** PROBLEM DETAILS **
Below are the records; pull every line that includes "mean".

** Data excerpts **
+ + +

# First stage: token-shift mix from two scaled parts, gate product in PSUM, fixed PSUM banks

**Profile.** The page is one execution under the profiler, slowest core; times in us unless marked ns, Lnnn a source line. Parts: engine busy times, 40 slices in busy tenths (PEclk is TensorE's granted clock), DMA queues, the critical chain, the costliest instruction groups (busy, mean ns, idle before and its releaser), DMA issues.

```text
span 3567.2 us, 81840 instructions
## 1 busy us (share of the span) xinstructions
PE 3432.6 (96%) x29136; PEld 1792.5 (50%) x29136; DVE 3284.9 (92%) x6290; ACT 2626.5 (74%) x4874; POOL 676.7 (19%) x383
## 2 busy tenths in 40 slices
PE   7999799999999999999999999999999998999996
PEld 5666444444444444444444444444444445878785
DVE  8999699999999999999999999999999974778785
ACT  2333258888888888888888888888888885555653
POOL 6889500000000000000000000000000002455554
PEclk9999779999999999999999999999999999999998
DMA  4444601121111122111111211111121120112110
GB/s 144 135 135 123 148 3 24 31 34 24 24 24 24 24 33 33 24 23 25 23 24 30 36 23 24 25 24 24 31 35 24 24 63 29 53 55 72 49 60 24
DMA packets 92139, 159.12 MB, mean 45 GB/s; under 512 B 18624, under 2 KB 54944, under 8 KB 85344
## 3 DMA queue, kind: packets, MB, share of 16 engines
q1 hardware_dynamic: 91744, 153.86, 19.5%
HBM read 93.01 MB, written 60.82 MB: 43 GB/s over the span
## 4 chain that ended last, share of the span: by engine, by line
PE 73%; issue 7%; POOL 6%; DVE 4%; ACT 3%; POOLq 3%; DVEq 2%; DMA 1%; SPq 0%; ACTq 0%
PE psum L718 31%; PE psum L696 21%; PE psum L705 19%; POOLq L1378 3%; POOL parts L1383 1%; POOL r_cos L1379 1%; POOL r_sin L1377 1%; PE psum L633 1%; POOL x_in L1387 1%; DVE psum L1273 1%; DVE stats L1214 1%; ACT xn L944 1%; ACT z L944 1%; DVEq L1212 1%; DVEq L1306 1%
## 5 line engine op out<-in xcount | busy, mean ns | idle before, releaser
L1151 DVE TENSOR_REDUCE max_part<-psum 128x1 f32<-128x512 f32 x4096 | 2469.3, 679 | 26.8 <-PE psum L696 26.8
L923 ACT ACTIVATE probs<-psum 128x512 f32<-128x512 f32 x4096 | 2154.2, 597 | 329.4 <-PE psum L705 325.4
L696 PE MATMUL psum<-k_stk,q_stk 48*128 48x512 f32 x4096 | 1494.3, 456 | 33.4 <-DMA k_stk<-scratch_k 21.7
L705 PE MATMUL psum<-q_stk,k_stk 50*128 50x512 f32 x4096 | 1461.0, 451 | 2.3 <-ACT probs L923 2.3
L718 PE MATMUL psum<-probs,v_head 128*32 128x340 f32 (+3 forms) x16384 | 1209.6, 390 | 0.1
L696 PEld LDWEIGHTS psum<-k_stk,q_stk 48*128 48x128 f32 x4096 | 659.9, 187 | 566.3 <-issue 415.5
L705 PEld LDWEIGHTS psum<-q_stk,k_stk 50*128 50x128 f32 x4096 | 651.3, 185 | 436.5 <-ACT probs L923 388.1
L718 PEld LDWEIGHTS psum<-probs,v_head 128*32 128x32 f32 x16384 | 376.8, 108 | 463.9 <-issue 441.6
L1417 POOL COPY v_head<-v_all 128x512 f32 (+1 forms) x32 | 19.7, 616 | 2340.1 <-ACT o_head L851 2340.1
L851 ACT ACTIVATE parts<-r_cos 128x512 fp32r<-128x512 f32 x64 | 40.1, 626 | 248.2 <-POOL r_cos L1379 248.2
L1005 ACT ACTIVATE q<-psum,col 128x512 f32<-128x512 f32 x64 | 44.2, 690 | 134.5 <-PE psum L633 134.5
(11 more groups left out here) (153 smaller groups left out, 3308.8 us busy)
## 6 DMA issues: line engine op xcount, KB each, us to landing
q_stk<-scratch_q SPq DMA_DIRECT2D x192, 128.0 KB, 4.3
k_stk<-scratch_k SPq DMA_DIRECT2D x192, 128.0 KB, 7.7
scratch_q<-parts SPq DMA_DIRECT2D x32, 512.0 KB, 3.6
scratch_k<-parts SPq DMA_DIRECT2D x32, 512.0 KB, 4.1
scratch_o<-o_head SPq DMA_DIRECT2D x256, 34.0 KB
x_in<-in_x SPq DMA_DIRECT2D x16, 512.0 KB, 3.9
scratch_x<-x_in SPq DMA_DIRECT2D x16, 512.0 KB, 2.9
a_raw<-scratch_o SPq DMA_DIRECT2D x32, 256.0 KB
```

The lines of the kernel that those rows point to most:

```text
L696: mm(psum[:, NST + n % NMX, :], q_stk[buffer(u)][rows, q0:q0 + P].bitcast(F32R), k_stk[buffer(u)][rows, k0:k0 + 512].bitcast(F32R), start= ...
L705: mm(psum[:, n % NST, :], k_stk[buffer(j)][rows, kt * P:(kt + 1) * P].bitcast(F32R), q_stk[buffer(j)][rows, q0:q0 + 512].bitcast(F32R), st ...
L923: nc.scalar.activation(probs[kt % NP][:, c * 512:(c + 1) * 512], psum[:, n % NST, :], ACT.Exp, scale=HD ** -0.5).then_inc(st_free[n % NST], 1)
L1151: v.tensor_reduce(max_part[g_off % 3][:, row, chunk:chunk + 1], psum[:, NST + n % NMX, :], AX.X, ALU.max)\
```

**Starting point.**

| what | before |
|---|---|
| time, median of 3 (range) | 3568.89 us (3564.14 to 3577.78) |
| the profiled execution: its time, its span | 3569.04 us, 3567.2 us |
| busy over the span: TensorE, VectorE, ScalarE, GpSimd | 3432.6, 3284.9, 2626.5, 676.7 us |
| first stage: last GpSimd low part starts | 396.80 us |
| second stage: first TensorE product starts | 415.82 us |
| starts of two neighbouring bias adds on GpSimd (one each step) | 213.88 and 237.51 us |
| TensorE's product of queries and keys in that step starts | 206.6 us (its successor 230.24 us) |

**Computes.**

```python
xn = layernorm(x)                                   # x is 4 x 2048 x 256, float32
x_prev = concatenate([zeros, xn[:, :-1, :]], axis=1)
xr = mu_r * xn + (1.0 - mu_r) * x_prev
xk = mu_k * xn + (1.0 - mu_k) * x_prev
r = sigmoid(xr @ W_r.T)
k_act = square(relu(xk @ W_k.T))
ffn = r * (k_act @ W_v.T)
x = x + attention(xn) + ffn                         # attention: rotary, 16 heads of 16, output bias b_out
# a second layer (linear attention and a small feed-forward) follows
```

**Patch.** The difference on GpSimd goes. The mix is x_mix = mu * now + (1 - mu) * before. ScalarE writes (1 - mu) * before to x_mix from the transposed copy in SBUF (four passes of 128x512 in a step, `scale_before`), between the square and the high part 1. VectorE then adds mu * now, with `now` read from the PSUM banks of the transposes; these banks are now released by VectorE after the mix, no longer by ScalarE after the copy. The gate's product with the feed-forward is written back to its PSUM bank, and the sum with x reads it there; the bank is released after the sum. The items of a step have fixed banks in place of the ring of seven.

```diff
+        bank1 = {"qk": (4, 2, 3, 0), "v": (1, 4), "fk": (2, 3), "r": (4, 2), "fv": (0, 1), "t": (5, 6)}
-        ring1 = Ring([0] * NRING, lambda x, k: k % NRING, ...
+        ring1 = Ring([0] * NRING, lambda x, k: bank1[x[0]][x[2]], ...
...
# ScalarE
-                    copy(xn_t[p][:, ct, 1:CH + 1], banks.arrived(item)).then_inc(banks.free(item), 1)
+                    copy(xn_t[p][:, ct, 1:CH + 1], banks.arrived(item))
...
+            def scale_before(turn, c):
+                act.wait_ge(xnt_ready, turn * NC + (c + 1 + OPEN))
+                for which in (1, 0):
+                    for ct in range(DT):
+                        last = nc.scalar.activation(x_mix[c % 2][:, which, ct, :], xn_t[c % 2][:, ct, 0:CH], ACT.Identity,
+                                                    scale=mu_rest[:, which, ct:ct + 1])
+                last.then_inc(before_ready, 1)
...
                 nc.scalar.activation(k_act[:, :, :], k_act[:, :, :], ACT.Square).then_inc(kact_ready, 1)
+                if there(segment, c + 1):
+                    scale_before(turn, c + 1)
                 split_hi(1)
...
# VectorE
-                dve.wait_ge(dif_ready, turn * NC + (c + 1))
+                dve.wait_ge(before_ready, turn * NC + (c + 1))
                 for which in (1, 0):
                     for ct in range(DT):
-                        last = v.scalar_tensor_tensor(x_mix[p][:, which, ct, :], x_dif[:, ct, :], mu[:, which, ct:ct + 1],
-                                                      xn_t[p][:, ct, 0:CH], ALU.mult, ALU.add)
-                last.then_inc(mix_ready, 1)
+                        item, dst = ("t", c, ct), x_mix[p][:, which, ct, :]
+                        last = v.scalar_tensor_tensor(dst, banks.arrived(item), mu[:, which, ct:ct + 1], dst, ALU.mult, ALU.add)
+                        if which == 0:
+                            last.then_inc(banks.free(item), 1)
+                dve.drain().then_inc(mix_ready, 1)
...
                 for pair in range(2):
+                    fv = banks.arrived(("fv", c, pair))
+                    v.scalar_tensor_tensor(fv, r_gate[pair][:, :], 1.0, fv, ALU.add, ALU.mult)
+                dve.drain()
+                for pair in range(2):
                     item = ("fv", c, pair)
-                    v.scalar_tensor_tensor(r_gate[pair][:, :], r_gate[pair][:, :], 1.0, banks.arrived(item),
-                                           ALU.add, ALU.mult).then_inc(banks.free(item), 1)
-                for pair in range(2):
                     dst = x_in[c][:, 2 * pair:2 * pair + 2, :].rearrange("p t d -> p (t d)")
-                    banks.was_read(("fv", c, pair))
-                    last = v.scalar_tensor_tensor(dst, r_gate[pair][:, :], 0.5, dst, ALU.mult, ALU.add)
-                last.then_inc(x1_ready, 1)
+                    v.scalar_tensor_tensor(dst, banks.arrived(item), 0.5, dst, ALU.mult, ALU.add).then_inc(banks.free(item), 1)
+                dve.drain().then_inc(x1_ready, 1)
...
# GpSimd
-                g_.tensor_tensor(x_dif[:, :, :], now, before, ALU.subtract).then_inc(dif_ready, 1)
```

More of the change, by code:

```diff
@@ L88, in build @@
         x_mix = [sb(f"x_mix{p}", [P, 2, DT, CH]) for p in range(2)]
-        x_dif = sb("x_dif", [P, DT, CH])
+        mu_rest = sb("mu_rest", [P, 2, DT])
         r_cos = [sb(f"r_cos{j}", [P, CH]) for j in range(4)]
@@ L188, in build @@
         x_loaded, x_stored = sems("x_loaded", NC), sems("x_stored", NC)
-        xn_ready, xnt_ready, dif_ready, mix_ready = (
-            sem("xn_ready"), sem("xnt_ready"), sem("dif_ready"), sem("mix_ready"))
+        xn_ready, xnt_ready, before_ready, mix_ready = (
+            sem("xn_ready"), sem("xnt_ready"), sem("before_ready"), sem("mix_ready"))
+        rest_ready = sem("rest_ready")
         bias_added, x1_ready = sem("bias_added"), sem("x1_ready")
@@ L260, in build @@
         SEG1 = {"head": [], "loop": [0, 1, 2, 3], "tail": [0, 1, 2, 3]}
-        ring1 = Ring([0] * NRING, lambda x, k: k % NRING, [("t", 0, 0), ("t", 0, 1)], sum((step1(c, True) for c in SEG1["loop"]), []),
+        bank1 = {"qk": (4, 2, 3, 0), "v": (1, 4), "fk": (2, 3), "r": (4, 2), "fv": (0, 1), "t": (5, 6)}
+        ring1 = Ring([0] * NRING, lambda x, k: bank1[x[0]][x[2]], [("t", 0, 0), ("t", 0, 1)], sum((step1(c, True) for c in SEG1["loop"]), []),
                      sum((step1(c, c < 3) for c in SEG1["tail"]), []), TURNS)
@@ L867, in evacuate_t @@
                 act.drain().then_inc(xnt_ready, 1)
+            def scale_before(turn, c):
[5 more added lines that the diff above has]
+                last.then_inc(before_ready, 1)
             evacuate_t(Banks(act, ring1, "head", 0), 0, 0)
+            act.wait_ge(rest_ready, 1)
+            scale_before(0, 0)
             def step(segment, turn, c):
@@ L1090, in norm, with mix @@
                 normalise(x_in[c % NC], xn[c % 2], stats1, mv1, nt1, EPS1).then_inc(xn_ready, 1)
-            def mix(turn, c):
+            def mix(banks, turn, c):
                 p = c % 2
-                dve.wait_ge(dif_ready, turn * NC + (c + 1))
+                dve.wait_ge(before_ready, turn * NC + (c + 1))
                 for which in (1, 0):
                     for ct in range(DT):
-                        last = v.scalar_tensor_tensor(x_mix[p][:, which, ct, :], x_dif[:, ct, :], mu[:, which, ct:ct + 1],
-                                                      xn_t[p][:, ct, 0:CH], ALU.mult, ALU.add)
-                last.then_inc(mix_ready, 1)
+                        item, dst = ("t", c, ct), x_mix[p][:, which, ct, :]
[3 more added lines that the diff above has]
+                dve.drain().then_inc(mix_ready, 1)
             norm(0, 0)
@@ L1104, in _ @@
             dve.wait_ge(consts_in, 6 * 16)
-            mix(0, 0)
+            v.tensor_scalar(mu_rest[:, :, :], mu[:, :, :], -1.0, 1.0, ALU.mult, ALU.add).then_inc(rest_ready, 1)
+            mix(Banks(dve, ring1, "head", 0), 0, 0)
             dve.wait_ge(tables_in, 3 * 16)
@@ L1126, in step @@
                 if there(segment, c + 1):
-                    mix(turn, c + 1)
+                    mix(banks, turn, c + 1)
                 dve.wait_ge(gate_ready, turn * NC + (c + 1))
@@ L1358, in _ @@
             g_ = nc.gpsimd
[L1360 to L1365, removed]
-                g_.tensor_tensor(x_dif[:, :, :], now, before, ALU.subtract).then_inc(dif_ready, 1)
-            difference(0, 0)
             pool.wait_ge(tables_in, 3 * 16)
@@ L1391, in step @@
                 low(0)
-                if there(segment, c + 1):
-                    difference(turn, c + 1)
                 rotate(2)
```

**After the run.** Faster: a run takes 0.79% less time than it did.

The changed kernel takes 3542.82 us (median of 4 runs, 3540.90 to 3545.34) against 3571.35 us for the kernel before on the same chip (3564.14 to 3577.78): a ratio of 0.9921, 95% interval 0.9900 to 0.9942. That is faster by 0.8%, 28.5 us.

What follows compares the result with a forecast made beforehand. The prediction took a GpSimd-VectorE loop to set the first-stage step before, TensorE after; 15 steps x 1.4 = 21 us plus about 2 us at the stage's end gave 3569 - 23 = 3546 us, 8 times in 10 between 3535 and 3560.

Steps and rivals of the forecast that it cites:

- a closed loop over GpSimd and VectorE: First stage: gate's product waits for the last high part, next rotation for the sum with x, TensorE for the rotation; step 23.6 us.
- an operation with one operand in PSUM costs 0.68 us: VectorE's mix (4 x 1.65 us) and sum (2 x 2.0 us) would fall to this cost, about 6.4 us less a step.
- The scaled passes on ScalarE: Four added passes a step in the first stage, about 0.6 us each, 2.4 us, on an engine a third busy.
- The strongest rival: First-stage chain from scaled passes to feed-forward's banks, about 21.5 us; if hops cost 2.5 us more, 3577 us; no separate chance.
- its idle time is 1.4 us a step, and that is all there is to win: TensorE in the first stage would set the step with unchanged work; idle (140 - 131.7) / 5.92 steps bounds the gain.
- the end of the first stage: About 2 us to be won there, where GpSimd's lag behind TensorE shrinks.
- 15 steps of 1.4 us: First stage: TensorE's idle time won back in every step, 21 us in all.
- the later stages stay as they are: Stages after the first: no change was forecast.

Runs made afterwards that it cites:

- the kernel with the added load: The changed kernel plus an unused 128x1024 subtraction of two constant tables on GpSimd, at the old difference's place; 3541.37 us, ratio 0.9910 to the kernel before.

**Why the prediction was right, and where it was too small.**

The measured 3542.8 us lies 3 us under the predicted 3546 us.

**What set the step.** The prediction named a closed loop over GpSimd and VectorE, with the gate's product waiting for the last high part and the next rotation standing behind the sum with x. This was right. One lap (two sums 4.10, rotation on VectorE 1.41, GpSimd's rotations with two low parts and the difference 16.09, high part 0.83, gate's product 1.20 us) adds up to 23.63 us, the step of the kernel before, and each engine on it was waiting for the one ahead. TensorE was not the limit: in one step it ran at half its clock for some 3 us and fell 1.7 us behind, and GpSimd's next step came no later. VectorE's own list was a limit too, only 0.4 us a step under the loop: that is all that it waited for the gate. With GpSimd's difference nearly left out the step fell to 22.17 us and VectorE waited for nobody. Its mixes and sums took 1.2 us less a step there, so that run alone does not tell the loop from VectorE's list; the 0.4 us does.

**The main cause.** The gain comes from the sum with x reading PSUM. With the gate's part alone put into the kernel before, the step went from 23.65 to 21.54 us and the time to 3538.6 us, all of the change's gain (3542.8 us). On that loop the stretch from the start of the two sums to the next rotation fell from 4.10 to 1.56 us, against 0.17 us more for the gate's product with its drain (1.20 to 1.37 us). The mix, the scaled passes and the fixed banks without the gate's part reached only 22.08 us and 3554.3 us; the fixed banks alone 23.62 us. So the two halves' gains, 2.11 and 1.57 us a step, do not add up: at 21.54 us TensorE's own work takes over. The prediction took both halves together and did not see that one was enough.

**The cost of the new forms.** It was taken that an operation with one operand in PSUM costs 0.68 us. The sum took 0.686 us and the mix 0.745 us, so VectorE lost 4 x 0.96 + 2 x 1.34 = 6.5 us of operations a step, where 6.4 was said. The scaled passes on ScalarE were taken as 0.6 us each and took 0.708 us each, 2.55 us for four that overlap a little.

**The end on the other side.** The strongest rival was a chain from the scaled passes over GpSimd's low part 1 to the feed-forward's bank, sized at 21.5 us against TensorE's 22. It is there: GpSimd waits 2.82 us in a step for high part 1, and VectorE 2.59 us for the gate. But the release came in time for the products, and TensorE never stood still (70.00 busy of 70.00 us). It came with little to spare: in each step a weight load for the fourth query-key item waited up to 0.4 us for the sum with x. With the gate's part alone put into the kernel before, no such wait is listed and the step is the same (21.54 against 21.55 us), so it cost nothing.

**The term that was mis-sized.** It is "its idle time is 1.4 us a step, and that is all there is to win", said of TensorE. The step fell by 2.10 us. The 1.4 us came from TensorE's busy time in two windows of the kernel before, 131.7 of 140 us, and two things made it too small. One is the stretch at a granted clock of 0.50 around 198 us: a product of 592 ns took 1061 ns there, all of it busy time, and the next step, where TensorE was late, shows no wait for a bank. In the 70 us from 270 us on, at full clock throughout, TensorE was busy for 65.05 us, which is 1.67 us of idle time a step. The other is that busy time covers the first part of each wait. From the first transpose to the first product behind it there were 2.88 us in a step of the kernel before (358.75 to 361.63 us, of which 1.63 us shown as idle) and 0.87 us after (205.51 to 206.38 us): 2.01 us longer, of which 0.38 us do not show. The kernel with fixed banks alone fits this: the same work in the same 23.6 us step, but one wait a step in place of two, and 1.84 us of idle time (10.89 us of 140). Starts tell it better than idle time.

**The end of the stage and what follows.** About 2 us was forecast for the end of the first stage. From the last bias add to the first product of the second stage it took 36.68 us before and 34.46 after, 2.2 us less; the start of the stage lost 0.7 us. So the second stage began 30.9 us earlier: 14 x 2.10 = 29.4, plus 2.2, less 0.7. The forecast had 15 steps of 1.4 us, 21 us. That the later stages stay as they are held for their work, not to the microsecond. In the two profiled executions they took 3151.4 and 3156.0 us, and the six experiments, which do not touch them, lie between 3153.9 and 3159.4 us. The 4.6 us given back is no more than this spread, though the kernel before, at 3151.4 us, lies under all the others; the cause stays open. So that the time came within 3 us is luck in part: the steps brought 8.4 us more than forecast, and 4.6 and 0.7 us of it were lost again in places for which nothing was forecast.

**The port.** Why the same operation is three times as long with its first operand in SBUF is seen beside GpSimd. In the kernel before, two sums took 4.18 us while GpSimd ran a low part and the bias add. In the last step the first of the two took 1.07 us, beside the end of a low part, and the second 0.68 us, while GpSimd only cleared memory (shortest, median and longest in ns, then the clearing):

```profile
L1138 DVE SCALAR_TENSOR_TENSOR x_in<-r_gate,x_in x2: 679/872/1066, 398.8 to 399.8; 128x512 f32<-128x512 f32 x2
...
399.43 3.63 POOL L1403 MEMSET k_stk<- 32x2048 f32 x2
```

+ + +

** RESPONSE **
**Profile.** The page is one execution under the profiler, slowest core; times in us unless marked ns, Lnnn a source line. Parts: engine busy times, 40 slices in busy tenths (PEclk is TensorE's granted clock), DMA queues, the critical chain, the costliest instruction groups (busy, mean ns, idle before and its releaser), DMA issues.
DMA packets 92139, 159.12 MB, mean 45 GB/s; under 512 B 18624, under 2 KB 54944, under 8 KB 85344
## 5 line engine op out<-in xcount | busy, mean ns | idle before, releaser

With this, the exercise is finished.